Vou ser mazinha agora, mas este amor incondicional me parece tão ligado à condições que chega a roçar a hipocrisia. Porque na época que pude ter algum tempo para mim, cheguei  a aceitar minha nova condição como mãe-prisioneira, mas só a partir do momento em que consegui um regime aberto. Ou seja, é muito fácil amar tendo escapadinhas a dois a cada mês, ou poder deixar uma vez por semana ou mais o filho com os avós para um jantar, um cinema, ou simplesmente para ficar no sofá a ver séries sem ser interrompidos 741112222 de vezes. É fácil ser mãe podendo dividir o tempo entre a família alargada que aliás é o que acontece em muitas culturas, nas quais todos tem sua parcela de responsabilidade por aquela criança. Além de fácil é bom se valer do apoio de terceiros mesmo que tenhamos que pagar, e está tão corriqueiro, que uma ex colega do meu marido, o filho não tinha nem nascido e já estava procurando babá para passar a noite com ele.
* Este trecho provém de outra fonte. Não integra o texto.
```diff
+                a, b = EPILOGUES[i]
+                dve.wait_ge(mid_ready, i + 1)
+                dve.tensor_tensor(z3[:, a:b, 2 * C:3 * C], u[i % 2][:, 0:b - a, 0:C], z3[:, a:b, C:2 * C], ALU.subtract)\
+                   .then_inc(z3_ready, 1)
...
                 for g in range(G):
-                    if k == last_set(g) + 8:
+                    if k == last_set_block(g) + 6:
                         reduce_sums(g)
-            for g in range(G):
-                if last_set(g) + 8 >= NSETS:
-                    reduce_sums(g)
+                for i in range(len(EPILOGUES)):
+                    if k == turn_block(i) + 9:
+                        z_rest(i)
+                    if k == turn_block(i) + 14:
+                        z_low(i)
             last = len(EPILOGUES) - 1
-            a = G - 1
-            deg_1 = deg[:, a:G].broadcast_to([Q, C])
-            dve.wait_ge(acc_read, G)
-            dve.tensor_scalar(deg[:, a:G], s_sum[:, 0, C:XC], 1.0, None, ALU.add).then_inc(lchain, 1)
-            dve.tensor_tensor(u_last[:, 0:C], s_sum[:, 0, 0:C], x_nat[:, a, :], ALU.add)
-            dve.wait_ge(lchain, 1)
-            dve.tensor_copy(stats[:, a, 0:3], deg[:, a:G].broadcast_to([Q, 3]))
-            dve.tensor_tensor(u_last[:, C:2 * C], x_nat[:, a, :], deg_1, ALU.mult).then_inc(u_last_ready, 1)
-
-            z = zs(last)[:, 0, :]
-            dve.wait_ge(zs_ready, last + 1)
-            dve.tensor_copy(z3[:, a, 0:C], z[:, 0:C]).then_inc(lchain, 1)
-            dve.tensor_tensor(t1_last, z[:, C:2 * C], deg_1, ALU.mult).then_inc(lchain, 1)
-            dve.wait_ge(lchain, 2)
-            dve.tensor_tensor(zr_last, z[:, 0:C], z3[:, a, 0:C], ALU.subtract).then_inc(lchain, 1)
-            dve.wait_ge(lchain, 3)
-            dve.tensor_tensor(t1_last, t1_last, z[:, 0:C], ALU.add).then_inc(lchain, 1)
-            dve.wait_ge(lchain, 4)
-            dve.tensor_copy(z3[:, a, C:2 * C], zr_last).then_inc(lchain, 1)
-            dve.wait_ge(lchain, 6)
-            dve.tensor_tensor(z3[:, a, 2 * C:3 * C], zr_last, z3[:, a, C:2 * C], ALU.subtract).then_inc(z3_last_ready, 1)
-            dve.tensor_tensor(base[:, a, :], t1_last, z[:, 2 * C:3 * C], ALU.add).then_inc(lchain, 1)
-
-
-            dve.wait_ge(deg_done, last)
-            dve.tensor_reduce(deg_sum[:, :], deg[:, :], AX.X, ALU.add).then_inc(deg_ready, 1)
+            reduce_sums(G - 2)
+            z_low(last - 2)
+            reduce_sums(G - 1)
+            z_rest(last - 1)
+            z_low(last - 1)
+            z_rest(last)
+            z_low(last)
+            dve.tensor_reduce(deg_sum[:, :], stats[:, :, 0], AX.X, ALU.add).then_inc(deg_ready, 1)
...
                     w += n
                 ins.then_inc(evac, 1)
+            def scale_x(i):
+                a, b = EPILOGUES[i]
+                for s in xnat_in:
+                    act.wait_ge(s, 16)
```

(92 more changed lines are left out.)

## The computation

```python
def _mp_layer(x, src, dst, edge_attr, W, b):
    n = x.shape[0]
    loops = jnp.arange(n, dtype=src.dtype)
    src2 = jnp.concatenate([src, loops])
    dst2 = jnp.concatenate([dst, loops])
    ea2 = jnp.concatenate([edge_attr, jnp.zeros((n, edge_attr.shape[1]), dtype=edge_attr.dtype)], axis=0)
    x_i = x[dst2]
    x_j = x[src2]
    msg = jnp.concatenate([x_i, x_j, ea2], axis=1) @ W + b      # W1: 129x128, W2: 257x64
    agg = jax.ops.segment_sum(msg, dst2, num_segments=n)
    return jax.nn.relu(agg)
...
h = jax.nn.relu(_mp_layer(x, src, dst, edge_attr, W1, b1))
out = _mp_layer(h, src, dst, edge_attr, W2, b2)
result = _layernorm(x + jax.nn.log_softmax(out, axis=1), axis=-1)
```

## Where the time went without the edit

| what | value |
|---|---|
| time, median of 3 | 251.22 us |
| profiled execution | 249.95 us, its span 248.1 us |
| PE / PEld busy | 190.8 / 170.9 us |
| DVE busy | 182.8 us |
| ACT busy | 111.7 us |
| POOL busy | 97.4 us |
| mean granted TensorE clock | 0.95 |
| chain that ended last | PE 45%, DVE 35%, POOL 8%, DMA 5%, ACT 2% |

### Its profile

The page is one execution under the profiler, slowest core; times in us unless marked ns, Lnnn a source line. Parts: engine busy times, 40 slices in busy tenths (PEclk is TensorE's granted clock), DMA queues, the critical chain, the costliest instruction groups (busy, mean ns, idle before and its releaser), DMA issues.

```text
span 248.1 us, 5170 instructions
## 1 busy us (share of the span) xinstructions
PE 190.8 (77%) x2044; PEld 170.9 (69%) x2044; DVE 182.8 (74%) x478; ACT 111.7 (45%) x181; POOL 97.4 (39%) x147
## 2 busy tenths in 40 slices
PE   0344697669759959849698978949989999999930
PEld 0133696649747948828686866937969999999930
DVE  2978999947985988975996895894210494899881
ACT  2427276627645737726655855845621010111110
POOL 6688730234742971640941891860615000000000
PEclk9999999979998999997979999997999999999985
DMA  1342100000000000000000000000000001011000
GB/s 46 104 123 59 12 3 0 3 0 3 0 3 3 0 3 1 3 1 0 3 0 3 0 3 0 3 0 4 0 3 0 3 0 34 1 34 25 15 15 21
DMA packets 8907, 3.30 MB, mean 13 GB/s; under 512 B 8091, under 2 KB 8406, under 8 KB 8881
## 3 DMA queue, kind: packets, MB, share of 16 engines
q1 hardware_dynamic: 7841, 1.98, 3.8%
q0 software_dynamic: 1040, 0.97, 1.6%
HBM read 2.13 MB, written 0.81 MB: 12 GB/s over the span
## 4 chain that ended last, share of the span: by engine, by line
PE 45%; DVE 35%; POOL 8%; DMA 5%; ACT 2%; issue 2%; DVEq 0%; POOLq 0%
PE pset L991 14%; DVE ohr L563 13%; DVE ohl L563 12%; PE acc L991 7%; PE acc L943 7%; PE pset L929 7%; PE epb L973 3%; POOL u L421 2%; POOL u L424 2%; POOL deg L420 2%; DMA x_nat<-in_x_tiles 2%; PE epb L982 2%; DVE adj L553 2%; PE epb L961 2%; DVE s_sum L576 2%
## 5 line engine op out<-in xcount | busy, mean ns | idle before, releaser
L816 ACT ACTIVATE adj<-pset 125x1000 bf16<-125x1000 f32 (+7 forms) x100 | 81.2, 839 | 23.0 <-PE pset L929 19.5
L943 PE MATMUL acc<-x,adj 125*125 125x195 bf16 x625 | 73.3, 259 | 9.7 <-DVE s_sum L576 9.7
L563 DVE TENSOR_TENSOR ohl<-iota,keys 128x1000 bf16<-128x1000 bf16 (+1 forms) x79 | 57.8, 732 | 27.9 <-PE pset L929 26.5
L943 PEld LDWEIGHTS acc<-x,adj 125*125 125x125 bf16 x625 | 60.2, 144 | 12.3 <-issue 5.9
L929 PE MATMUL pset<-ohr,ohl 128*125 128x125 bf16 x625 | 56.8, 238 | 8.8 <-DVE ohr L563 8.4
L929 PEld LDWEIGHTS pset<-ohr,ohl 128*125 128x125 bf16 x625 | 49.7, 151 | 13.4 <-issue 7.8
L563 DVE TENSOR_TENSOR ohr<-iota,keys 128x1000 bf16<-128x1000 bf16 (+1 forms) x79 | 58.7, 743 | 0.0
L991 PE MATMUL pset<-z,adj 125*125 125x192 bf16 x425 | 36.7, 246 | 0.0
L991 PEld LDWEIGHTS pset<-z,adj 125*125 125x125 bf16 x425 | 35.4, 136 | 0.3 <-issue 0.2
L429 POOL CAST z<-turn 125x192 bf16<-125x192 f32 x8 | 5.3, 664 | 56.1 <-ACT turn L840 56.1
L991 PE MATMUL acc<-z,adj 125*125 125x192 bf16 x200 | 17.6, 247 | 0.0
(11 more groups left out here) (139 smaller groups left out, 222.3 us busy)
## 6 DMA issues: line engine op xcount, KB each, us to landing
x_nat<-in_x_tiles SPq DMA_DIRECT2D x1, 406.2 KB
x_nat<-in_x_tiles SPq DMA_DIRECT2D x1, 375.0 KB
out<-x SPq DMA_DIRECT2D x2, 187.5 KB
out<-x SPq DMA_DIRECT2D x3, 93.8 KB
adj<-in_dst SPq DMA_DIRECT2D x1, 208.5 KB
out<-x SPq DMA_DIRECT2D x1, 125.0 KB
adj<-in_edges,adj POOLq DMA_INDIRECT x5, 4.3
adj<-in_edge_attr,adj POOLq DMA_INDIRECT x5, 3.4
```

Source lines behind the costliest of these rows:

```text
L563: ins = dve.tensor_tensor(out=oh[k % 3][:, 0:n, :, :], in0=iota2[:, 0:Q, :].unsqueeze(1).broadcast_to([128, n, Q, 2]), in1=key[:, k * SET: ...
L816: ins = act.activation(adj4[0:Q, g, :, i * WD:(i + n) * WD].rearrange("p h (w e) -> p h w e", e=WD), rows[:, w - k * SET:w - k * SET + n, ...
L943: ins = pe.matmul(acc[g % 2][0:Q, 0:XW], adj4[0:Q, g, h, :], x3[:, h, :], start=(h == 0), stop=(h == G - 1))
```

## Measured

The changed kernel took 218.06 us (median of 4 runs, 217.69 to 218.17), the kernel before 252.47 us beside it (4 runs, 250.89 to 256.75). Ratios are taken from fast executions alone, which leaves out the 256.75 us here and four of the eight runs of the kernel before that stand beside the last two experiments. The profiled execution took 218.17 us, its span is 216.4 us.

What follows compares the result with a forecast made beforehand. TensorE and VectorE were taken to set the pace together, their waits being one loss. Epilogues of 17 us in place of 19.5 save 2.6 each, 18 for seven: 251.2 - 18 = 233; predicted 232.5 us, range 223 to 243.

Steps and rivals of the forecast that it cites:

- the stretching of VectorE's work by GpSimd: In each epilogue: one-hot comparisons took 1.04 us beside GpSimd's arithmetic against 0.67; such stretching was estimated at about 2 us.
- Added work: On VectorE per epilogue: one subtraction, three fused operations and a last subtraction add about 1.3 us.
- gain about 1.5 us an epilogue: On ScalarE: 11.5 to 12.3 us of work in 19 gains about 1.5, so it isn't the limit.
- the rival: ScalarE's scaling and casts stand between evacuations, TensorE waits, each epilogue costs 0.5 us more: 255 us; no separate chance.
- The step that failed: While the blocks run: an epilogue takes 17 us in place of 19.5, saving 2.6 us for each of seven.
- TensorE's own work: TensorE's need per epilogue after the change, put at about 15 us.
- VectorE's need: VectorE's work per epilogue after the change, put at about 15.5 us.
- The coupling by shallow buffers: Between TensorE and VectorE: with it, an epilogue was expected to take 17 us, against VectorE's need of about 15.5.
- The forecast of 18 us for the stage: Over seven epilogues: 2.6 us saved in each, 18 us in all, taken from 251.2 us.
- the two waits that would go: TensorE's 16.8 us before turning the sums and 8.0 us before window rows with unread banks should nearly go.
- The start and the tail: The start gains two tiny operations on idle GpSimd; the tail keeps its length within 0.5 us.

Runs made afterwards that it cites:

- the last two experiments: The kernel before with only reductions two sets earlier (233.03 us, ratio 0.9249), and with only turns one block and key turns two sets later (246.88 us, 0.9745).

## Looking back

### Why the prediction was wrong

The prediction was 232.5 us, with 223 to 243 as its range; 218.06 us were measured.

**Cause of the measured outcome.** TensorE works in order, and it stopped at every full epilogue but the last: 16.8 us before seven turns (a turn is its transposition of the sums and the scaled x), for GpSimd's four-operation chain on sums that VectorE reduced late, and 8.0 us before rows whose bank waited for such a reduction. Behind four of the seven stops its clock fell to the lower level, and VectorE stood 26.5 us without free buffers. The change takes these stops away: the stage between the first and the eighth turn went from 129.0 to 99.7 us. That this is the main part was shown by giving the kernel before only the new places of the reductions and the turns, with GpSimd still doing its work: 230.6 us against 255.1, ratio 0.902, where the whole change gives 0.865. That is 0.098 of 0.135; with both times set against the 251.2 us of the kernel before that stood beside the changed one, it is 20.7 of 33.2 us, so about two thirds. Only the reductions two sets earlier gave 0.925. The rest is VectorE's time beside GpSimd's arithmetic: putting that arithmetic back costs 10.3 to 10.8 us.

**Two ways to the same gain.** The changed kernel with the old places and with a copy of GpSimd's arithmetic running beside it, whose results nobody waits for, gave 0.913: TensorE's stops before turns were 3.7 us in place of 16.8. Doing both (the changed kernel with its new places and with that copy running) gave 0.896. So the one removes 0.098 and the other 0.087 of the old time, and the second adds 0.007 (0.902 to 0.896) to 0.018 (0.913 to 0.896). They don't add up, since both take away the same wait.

E ninguém disse " não acredito, que tipo de mãe é esta?". Pergunto-me se estas mães tivessem todo o seu tempo ocupado com o rebento, tendo por consequência, zero para ela, será que não iam repensar estes julgamentos e inclusive este adjetivo por trás do seu amor? Será que existe vida depois da maternidade? É porque é a isto que muitas vezes resume-se esta falta de empatia para com esta filosofia de vida.
Para além disto, irrito-me com quem vem soltar "mas na hora de fazer foi bom", " se tivesse fechado as pernas", "se tivesse usado camisinha", etc. Porque não se trata muitas vezes de surpresa, muitas tiveram filhos planejados e mesmo assim, adivinhem? O amor não chegou. E depois vem aqueles boçais "na minha opinião só deveria ter filho quem está preparado". Ió ió  (onomatopeia para burro) para você. Mas e como alguém pode estar preparado para isto além de sei lá, ter uma família estruturada na medida do possível, de ter emprego e situação financeira adequada? Existe algum simulador para futuros pais que eu desconheça? Alguém larga um bebê aqui em casa para ficar um, dois , três meses, digo, meses não, anos, e depois vem buscar para gente saber se é dessa que estamos "preparados"? Não há preparação possível, não há absolutamente nada que nos deixe a par do que é ser mãe e para umas (muitas) isto significa entregar sua liberdade inteirinha sem prazo de validade. E depois, depois vem estas mães de fim-de-semana dizer o que devemos sentir, como somos cruéis e malvadas porque ocupamos tempo com os nossos filhos enquanto estão em um feriado em Paris, em um cruzeiro em Miami ou em um salão fazendo aquelas unhas de gel pavorosas. Amor incondicional é uma ova. Só acredito da boca de quem eu sei que está lá 7 sur 7 jours, fazendo das tripas e do coração paciência. Vai ver isto até é amor.